Hi,
Hi,
I am trying to tune Plasma_dpotrf. When I try to vary the tile size, performance abruptly drops when tile size is increased from 125 to 150 and beyond.
Implementation,tile_size,num_threads,N,GFlops
Plasma,40,12,6000,79.4
Plasma,48,12,6000,83.7
Plasma,50,12,6000,80.8
Plasma,60,12,6000,86
Plasma,75,12,6000,79.5
Plasma,80,12,6000,91.8
Plasma,100,12,6000,93.5
Plasma,120,12,6000,94.7
Plasma,125,12,6000,84.6
Plasma,150,12,6000,9.85
Plasma,200,12,6000,10.2
Plasma,240,12,6000,10.2
Plasma,250,12,6000,10.1
Plasma,300,12,6000,10
Plasma,375,12,6000,9.52
Plasma,400,12,6000,10
Plasma,500,12,6000,9.91
This numbers were taken from Intel Xeon-X5650 @ 2.67 GHz - 6 Core dual socket system(total 12 cores) with peak performance of 128 GFlops.
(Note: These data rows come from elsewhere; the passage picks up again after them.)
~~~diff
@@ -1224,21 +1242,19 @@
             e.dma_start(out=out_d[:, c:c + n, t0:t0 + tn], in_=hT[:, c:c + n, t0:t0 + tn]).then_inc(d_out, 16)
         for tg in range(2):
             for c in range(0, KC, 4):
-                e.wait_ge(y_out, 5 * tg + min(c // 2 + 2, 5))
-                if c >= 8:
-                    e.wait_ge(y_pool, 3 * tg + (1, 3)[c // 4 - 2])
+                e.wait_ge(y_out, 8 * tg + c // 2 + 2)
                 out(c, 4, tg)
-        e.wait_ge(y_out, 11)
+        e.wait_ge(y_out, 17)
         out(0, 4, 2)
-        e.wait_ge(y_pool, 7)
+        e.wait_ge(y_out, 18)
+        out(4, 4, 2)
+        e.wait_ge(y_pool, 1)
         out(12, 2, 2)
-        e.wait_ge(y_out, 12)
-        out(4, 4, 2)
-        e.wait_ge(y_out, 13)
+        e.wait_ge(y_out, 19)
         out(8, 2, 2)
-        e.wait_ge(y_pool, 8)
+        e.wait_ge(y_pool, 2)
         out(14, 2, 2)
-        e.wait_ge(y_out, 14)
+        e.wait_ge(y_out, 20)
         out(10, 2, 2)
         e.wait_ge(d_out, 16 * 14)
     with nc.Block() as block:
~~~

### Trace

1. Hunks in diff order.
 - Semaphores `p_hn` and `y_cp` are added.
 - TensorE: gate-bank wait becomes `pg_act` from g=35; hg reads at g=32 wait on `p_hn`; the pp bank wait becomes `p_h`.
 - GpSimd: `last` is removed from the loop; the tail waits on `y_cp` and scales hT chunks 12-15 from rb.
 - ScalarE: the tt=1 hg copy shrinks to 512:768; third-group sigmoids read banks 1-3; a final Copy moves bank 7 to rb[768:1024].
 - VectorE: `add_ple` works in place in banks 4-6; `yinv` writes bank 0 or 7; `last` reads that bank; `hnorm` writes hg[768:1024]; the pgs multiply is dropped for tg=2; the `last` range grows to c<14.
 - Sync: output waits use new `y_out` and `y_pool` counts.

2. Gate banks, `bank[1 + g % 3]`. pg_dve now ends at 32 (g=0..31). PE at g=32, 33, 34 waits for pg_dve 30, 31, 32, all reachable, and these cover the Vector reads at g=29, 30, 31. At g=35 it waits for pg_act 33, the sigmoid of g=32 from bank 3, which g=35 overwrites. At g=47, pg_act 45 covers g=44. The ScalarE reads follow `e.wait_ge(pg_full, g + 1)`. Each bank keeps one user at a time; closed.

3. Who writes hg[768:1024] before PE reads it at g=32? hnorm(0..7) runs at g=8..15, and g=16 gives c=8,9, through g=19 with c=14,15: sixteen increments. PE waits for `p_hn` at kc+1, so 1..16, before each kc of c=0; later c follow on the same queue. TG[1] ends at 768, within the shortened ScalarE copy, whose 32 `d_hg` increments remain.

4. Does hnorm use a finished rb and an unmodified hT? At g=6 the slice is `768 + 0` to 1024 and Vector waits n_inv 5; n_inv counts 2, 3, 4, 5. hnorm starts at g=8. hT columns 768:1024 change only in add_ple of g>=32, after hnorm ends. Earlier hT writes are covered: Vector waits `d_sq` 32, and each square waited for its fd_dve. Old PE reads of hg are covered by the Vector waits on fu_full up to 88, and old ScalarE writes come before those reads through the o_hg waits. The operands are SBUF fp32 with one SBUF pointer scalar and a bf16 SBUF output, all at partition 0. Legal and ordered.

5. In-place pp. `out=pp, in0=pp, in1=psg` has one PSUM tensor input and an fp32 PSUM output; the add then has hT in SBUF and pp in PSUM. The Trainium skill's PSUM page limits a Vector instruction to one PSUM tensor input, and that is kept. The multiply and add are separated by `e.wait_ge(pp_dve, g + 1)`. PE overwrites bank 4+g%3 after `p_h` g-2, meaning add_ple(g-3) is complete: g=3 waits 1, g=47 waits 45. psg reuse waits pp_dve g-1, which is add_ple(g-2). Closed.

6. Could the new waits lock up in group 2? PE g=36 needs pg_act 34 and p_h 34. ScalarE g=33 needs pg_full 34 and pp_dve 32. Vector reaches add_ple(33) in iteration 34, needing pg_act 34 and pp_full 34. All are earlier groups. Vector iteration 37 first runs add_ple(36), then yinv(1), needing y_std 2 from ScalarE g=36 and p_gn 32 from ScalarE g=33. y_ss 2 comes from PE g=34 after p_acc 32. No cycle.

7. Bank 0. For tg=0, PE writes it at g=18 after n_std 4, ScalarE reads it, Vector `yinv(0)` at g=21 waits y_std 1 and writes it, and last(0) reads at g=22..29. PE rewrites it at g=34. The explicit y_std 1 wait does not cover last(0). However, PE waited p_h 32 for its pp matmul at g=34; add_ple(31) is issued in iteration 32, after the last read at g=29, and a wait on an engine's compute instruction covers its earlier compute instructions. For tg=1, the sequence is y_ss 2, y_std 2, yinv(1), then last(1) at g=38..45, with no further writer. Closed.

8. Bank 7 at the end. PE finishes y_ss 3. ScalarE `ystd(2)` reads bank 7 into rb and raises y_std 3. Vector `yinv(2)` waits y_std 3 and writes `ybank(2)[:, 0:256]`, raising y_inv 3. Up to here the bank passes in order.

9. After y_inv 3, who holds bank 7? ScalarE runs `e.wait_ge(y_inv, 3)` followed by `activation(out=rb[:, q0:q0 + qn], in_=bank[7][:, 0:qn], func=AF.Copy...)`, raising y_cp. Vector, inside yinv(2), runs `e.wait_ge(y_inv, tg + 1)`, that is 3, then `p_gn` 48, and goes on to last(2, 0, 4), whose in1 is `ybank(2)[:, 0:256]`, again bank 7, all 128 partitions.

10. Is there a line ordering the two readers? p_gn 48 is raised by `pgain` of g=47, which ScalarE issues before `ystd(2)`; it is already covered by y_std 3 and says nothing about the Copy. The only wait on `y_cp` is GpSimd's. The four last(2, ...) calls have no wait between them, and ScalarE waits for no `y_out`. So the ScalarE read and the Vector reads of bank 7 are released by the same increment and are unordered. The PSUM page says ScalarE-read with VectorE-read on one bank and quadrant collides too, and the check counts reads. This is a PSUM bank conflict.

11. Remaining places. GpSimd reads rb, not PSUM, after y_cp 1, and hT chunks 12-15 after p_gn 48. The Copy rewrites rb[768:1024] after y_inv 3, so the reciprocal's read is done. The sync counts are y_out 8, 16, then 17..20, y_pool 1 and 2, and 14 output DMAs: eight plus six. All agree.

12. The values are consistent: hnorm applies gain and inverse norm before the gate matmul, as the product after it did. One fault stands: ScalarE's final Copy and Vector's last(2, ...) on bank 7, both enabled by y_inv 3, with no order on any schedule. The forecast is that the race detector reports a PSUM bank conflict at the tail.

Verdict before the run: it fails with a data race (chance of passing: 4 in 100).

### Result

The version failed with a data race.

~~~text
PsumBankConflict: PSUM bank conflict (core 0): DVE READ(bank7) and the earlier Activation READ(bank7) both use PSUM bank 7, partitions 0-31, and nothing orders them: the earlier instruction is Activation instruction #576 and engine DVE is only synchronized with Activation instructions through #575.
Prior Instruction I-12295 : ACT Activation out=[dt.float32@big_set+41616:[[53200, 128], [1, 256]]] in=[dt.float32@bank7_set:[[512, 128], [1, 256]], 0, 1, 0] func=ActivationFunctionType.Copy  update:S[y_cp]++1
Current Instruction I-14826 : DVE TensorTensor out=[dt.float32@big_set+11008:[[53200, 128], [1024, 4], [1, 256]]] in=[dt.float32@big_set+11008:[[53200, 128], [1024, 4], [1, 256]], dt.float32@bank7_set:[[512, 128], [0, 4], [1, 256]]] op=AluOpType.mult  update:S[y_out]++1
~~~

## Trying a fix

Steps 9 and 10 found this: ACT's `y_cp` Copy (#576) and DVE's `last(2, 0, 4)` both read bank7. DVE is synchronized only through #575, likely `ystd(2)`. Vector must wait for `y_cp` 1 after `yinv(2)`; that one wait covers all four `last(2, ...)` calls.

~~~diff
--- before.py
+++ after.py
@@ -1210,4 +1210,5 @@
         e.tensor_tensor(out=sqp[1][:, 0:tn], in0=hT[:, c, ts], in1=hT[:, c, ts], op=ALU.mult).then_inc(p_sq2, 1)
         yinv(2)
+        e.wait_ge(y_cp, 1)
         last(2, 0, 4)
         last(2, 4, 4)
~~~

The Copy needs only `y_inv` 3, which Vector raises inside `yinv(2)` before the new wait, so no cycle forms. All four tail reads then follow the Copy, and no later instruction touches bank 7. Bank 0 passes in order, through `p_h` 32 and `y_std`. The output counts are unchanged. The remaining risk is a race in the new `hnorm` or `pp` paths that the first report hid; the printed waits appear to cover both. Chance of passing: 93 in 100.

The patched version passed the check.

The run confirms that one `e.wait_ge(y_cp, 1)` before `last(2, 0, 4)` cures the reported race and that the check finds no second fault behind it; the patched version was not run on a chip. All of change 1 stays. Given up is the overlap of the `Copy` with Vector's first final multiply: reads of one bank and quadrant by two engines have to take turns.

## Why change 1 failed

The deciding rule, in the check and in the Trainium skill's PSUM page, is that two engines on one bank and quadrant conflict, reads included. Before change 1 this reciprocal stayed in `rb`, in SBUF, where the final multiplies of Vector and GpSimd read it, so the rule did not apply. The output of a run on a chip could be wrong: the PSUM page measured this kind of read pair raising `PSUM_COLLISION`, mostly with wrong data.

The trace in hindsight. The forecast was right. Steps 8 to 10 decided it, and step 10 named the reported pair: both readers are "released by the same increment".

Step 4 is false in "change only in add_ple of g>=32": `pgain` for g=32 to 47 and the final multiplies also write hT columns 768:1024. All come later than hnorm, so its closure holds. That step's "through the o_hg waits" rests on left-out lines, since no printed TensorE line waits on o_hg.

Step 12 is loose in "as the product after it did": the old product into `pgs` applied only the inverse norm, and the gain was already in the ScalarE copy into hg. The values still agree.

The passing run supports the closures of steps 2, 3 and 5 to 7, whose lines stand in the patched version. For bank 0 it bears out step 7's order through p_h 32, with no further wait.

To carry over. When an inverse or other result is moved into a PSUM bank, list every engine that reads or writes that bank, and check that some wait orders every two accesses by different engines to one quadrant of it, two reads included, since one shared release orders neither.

Theoretical peak performance of single core is around 10.5 GFlops. The version of plasma that I'm using is 2.4.6. Plasma is built with linking Intel MKL 10.2. On brief examination of source code, I could not find anything that would cause such behavior. I would like to know if anything similar has been observed or documented.